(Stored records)
═══
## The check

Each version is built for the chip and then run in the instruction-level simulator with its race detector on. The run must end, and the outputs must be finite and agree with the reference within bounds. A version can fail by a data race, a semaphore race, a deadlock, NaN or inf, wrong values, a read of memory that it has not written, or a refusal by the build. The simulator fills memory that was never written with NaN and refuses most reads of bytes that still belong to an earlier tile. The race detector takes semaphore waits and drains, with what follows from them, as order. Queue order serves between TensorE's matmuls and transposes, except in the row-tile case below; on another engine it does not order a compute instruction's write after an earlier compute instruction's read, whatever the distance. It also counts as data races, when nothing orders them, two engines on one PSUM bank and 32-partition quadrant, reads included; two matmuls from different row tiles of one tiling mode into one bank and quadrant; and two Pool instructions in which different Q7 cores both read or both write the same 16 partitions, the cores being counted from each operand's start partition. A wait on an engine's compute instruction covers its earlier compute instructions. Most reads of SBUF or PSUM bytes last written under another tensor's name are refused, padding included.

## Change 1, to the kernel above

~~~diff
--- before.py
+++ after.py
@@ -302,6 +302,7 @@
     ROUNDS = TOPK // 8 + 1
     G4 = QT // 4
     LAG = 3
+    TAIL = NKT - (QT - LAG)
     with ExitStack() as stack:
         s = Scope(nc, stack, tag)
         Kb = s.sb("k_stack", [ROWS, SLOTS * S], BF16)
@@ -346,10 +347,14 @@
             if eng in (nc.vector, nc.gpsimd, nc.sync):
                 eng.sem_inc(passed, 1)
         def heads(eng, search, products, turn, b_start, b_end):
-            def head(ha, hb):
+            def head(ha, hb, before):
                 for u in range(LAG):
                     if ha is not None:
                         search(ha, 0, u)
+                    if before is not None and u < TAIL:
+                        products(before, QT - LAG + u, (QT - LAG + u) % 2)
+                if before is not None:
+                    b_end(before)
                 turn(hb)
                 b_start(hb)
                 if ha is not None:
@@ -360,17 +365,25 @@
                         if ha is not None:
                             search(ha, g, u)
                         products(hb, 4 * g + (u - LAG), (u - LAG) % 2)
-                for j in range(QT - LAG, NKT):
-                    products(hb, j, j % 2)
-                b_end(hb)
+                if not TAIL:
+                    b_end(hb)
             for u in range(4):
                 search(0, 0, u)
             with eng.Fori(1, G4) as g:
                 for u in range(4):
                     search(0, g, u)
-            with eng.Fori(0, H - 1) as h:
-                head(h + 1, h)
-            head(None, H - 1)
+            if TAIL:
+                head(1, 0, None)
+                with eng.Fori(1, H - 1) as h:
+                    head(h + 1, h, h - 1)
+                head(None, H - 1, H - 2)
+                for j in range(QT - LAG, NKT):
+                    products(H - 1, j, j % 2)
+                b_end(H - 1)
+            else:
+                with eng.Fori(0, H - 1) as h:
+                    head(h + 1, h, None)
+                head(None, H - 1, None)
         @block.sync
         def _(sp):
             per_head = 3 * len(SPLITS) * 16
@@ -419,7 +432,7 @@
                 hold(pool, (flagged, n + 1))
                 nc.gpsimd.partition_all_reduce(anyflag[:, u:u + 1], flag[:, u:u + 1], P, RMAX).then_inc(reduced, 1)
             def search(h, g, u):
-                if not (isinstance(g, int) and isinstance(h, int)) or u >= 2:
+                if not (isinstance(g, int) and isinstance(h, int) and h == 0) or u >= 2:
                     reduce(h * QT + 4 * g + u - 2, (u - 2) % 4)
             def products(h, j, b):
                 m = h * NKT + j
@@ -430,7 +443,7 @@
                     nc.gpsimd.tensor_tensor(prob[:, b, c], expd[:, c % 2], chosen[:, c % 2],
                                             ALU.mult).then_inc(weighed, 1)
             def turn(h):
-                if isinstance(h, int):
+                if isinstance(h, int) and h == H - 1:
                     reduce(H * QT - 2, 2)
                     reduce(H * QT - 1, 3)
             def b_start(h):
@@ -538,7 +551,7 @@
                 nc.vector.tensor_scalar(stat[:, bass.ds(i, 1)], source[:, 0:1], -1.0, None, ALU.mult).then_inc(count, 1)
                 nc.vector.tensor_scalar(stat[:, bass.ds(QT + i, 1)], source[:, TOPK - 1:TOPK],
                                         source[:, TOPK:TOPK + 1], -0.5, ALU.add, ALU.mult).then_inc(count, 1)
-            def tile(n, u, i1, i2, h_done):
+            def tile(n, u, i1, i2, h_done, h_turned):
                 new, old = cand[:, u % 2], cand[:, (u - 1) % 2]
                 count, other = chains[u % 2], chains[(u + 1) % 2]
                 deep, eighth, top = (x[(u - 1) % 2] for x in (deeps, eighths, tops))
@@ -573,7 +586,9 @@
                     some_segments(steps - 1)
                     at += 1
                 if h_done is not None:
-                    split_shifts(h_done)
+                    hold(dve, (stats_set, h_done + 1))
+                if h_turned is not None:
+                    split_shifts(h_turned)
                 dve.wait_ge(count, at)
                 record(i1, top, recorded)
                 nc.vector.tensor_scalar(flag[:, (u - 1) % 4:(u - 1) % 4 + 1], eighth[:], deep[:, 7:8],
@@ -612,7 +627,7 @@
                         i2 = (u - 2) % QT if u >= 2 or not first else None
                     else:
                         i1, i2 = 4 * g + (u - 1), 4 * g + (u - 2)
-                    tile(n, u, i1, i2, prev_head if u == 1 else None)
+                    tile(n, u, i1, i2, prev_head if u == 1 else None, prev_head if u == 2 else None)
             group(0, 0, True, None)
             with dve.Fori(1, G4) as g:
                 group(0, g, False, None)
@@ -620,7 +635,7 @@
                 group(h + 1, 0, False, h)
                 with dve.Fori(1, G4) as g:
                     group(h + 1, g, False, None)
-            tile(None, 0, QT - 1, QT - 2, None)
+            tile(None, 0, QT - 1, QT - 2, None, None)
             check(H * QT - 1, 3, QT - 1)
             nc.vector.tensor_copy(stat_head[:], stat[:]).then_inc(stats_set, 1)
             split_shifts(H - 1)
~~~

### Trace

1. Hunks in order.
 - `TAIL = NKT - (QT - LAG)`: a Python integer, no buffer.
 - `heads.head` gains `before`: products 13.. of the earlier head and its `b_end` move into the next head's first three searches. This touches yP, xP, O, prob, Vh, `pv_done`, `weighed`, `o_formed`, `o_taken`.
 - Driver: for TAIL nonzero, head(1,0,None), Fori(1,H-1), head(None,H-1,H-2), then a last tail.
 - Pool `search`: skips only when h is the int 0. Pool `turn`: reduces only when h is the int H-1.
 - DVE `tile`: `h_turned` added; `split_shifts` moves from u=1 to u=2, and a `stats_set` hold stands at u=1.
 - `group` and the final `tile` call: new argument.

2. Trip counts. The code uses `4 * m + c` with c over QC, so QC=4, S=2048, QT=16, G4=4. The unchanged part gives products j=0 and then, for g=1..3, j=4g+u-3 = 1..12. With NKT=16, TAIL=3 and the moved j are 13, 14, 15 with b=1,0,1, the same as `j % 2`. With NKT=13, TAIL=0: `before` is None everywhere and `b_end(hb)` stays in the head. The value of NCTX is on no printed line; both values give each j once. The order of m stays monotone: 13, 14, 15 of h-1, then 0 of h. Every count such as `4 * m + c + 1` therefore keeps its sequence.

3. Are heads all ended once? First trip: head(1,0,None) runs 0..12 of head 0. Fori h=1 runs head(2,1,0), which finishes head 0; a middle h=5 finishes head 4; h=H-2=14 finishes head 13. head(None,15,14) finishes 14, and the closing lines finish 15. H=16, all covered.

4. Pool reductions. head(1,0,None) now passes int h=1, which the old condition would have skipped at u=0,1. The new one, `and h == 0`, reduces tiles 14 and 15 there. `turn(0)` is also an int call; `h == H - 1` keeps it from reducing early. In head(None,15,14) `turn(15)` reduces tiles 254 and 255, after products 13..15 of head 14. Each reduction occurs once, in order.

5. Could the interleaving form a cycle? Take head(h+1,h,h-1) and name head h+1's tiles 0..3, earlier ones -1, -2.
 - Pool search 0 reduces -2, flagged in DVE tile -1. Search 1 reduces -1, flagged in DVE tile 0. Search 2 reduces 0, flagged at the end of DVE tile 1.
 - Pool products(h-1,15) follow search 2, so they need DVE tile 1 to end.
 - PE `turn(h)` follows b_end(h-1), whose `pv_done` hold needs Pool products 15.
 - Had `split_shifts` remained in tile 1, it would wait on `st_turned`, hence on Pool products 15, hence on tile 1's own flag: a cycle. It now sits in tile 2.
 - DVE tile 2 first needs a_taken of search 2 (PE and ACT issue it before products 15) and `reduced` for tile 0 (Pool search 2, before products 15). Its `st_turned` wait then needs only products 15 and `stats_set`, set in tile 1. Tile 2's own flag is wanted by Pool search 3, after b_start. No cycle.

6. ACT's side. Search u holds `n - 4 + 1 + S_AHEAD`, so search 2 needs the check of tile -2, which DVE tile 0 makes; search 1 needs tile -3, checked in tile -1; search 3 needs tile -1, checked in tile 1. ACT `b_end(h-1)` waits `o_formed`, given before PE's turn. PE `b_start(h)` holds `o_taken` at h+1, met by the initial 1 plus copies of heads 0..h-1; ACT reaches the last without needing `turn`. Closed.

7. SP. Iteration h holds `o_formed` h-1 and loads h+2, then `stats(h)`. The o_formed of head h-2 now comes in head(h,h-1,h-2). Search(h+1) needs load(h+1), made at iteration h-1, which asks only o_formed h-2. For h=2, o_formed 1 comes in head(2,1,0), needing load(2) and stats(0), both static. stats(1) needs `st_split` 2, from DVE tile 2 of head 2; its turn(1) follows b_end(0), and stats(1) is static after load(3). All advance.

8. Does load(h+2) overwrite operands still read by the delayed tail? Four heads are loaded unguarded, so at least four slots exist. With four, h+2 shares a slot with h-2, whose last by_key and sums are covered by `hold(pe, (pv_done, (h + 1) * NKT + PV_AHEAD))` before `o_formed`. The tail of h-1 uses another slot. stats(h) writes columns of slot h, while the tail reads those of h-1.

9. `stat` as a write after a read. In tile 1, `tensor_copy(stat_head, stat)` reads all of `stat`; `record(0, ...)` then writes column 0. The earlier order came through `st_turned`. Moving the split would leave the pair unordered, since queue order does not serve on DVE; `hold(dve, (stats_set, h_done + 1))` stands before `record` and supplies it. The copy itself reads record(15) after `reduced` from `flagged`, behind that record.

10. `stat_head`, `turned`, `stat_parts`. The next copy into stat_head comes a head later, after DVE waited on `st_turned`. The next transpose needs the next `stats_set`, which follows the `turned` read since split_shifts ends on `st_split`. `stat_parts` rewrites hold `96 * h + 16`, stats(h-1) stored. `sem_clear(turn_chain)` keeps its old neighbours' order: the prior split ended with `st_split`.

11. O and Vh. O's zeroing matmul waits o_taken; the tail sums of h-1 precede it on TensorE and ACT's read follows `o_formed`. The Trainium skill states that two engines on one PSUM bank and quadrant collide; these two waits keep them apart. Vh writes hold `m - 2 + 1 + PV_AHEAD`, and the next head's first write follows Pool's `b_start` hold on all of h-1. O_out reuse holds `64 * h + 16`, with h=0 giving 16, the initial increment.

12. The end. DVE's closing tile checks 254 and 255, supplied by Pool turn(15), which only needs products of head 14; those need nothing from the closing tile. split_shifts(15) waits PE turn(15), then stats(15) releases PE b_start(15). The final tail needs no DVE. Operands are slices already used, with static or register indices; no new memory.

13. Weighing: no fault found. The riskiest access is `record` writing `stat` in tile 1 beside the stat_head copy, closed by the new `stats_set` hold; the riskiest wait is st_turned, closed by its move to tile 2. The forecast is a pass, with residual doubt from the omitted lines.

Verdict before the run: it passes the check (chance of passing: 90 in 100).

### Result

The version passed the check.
═══
DESCRIPTION OF THE TASK: Give back, word for word, only the lines above from the line holding "- Pool products(h-1,15)" to the line holding "- DVE tile 2", both included.

WRITTEN RESPONSE:
 - Pool products(h-1,15) follow search 2, so they need DVE tile 1 to end.
 - PE `turn(h)` follows b_end(h-1), whose `pv_done` hold needs Pool products 15.
 - Had `split_shifts` remained in tile 1, it would wait on `st_turned`, hence on Pool products 15, hence on tile 1's own flag: a cycle. It now sits in tile 2.
 - DVE tile 2 first needs a_taken of search 2 (PE and ACT issue it before products 15) and `reduced` for tile 0 (Pool search 2, before products 15). Its `st_turned` wait then needs only products 15 and `stats_set`, set in tile 1. Tile 2's own flag is wanted by Pool search 3, after b_start. No cycle.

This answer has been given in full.